This is true for current generation of hardware..... for now. Generally speaking, if you can scrape by now.... by end next year or so you probably won't be able to even do that anymore. So if you spend money it makes most sense to aim at least for above scraping by.

Personally I am still running a 1050ti, only three games I am interested in atm have a bit of trouble on it with only RTX games being unplayable. If I upgrade now what guarantee will I have that within a few years I will still be able to play everything that gets released because some new shift wont happen again?

If you stick to tier to tier comparison I would have to replace it now with a 7700xt to have any hope for the same kind of longevity. Given how much more expensive everything is, should the hardware not last me longer by the same ratio?

Not everyone upgrades every year or so, and if you do $100-200 effective per year adds up very quickly.

On the other hand, with everyone so obsessed with pushing optimization over to upscaling..... at some point it's going to be pushed so far that 1080p becomes unplayable because then it upscales from below the effective threshold. Have you ever seem what 50-80% scaling of 1080p looks like? Remember, the game still runs fine.... but it looks ugly. But what happens if the game is so demanding your hardware cannot run it and you cannot justify replacing it because the prices are too high..... what happens if this is a significant part of the population? If you could pirate hardware everyone would start doing it.
 
This is true for current generation of hardware..... for now.
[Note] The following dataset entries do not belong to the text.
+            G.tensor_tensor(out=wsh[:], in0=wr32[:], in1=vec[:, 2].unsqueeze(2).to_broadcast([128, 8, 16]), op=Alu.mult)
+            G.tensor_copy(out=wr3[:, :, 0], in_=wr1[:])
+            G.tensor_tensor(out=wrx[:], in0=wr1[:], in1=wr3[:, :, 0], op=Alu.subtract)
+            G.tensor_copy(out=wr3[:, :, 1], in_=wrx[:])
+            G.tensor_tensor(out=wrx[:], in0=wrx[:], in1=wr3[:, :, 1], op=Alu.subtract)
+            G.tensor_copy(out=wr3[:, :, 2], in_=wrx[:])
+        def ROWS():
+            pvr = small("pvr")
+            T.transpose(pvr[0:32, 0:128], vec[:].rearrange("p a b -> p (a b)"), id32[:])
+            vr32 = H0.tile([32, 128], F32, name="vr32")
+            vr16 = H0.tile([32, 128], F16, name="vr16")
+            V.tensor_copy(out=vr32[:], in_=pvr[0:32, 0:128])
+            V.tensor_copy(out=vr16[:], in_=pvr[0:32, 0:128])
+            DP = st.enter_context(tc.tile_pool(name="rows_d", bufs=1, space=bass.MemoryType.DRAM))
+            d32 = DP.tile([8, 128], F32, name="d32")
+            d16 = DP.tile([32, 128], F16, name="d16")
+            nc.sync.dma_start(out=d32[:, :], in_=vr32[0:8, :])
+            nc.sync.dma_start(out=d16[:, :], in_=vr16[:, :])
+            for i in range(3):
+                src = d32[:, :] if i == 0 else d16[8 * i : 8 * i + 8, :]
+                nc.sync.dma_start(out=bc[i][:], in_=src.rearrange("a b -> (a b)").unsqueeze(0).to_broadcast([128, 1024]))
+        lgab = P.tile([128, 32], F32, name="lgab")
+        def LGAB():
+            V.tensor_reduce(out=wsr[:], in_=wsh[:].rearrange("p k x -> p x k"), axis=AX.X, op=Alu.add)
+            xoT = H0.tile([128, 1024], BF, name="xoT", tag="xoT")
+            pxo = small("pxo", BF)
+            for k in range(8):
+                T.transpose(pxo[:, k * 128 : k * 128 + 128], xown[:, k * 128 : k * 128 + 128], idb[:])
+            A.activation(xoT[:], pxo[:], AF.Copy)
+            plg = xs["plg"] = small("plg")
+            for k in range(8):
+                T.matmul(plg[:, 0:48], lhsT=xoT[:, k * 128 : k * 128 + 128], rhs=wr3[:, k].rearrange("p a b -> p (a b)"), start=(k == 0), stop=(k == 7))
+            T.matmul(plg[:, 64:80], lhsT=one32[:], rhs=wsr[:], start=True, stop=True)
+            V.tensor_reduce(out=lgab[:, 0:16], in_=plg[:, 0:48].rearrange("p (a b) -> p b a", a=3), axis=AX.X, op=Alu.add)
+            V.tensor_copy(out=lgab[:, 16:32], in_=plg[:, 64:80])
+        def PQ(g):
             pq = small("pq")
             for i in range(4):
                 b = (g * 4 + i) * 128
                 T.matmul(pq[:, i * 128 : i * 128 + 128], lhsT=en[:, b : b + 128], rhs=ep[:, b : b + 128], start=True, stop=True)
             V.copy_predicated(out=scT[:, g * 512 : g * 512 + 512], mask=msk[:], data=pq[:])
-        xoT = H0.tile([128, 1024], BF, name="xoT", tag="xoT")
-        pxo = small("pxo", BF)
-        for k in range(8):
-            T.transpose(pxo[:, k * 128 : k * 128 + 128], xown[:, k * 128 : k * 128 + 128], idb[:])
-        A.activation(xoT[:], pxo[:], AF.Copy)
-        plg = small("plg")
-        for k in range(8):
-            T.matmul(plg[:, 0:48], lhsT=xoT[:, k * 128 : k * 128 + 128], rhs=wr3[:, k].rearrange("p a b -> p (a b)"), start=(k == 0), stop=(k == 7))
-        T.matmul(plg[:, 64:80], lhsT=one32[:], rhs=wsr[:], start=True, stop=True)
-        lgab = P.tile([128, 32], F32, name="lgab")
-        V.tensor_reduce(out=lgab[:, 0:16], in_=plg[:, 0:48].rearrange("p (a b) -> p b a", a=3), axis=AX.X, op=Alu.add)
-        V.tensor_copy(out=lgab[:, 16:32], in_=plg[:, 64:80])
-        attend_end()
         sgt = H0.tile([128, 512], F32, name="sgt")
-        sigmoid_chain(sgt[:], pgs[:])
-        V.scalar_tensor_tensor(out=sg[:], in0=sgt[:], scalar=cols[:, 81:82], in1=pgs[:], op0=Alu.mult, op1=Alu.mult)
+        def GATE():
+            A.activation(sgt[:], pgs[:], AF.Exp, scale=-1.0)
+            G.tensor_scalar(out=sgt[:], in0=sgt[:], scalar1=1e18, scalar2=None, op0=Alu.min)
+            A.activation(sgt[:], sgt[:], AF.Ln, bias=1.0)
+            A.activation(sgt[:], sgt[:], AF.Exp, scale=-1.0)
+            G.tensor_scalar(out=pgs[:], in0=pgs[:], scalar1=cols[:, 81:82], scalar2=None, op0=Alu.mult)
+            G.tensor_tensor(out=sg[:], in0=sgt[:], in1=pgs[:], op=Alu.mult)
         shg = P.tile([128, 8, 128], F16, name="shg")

Generally speaking, if you can scrape by now.... by end next year or so you probably won't be able to even do that anymore. So if you spend money it makes most sense to aim at least for above scraping by.
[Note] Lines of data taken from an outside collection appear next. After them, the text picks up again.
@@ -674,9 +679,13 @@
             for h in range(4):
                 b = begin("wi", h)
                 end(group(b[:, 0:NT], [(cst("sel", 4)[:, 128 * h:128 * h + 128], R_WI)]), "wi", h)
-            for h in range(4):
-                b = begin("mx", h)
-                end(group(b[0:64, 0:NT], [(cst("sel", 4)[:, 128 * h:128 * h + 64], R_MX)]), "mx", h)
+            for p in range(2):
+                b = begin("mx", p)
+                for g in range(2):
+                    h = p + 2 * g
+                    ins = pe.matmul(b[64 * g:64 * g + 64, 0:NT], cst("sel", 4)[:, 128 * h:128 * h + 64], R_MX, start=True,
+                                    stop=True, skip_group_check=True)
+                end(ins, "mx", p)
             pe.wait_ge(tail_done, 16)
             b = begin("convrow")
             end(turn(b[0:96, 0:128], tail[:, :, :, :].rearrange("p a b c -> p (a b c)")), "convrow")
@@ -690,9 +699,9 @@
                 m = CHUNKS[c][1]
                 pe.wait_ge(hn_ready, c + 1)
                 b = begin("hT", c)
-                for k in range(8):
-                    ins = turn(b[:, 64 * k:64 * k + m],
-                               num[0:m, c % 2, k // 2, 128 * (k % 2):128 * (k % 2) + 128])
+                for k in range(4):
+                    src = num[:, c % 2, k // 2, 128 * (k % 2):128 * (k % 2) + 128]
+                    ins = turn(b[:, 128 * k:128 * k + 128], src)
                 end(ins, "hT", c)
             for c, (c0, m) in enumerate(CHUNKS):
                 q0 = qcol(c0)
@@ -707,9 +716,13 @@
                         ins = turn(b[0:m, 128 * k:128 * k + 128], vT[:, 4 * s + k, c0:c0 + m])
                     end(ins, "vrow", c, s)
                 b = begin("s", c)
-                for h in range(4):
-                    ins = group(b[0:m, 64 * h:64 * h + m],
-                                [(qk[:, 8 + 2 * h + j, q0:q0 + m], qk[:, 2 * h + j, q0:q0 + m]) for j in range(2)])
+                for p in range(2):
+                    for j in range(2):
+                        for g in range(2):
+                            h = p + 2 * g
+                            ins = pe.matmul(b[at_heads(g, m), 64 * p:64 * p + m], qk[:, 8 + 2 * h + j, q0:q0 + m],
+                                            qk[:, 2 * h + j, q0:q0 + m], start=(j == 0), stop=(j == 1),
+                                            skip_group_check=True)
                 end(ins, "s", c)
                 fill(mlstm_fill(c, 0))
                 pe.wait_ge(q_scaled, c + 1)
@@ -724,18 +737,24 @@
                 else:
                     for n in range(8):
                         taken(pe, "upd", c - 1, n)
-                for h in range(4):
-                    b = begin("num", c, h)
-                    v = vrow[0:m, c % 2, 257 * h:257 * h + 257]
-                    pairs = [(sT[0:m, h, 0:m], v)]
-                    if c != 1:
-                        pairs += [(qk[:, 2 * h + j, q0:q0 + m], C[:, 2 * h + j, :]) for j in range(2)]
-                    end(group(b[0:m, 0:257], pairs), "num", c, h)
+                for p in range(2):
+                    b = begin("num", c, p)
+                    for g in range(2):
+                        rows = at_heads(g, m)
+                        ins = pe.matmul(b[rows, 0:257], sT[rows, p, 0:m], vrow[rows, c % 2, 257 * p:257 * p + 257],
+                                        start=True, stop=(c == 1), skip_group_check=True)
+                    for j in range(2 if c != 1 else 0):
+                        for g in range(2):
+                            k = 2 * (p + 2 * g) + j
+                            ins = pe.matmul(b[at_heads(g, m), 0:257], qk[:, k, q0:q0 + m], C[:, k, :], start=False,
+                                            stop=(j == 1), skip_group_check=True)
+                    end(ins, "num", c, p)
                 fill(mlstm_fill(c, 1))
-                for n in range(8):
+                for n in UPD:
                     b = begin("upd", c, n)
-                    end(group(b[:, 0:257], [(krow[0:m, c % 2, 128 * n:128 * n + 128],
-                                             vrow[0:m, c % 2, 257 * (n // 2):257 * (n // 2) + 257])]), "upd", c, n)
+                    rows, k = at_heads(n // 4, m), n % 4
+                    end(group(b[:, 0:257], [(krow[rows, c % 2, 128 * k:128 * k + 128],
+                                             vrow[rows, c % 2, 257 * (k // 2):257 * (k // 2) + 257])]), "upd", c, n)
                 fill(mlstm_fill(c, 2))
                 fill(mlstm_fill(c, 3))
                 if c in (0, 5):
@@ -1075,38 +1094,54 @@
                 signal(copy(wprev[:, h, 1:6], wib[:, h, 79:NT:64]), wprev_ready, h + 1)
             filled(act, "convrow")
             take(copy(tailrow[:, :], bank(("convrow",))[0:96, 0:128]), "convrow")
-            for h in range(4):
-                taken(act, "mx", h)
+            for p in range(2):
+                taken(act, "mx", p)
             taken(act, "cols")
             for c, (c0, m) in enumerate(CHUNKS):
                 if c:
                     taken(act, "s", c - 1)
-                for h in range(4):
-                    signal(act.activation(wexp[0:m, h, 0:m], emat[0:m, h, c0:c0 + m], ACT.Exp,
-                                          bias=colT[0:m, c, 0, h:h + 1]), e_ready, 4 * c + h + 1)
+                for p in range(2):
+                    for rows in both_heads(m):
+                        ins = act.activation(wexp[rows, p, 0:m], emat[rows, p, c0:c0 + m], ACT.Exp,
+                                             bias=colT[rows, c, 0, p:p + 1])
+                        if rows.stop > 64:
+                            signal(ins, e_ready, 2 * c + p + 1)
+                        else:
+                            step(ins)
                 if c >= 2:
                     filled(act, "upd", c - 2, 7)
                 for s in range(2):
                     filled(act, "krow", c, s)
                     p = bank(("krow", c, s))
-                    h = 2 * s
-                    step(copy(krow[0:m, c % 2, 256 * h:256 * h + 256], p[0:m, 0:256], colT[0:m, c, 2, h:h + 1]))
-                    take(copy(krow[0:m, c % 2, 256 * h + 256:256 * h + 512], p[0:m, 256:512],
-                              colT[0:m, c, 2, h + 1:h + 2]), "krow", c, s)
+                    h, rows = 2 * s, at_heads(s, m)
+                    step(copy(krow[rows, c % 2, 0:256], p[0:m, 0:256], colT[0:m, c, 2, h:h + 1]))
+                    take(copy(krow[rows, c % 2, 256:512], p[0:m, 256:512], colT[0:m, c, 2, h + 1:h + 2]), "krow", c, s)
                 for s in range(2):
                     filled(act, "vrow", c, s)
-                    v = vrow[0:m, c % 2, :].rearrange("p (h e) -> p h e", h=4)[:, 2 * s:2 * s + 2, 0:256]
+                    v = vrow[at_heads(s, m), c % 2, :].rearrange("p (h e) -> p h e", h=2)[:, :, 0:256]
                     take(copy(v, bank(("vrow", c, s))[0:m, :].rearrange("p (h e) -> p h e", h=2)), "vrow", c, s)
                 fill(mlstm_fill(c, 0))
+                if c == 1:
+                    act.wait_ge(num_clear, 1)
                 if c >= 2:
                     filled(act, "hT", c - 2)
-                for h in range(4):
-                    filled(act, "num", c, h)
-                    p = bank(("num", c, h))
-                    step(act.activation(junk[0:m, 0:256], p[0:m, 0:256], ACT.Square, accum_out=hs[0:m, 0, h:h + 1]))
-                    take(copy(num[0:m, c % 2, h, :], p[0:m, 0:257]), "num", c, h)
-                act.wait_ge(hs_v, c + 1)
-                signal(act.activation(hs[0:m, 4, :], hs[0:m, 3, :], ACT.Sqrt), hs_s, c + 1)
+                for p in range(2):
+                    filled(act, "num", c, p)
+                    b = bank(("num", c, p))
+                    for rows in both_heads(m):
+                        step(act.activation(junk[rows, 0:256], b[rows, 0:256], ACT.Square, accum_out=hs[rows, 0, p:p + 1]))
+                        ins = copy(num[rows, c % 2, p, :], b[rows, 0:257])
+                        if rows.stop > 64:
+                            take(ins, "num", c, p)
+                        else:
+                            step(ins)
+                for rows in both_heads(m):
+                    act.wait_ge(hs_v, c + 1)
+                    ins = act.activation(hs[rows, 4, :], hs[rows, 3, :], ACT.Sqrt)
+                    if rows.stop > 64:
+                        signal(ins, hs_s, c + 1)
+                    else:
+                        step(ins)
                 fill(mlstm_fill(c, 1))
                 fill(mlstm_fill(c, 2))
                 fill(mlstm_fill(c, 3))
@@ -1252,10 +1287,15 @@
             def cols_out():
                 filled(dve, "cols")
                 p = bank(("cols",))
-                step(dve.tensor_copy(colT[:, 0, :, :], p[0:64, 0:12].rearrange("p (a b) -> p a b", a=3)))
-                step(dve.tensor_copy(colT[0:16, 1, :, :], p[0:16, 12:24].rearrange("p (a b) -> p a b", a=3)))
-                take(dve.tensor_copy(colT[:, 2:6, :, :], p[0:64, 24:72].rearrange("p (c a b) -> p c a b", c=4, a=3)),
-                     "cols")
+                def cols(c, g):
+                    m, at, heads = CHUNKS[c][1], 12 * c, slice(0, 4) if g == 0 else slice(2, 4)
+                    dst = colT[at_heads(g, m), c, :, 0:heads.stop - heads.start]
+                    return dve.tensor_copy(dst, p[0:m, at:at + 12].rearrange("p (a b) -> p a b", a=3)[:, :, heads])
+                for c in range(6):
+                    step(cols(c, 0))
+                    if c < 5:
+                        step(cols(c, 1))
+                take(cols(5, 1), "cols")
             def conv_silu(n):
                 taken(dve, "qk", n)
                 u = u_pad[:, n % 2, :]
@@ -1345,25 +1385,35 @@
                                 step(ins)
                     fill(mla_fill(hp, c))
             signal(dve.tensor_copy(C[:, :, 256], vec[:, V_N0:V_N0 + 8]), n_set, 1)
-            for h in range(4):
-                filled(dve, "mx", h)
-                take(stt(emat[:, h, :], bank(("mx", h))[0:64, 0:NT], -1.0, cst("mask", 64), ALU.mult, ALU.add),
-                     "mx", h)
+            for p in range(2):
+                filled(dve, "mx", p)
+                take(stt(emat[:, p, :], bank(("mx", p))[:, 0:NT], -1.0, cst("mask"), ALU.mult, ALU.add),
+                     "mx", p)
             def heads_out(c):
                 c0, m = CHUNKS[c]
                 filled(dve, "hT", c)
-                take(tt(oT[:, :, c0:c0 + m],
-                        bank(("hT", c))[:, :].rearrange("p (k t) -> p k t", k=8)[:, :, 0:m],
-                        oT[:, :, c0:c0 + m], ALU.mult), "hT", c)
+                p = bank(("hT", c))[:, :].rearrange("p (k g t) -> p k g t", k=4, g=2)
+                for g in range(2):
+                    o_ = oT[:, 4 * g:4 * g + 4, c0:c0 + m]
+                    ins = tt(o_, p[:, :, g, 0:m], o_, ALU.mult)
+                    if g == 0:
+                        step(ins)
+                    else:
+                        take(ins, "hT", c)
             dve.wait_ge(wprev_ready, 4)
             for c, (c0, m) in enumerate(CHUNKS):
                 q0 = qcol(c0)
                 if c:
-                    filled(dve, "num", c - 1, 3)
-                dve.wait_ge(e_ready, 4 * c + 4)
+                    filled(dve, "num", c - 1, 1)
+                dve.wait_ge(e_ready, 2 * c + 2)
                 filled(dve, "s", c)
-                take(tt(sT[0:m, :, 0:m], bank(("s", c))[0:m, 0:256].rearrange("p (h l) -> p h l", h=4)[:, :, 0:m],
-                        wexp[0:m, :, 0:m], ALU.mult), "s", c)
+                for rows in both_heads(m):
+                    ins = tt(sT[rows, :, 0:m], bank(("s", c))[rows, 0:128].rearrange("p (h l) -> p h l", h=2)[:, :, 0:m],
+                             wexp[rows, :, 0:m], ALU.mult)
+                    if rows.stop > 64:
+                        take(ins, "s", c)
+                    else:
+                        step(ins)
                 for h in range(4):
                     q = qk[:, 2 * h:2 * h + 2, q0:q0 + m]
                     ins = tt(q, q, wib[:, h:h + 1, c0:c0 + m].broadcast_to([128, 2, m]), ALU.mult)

Personally I am still running a 1050ti, only three games I am interested in atm have a bit of trouble on it with only RTX games being unplayable. If I upgrade now what guarantee will I have that within a few years I will still be able to play everything that gets released because some new shift wont happen again?

If you stick to tier to tier comparison I would have to replace it now with a 7700xt to have any hope for the same kind of longevity. Given how much more expensive everything is, should the hardware not last me longer by the same ratio?

Not everyone upgrades every year or so, and if you do $100-200 effective per year adds up very quickly.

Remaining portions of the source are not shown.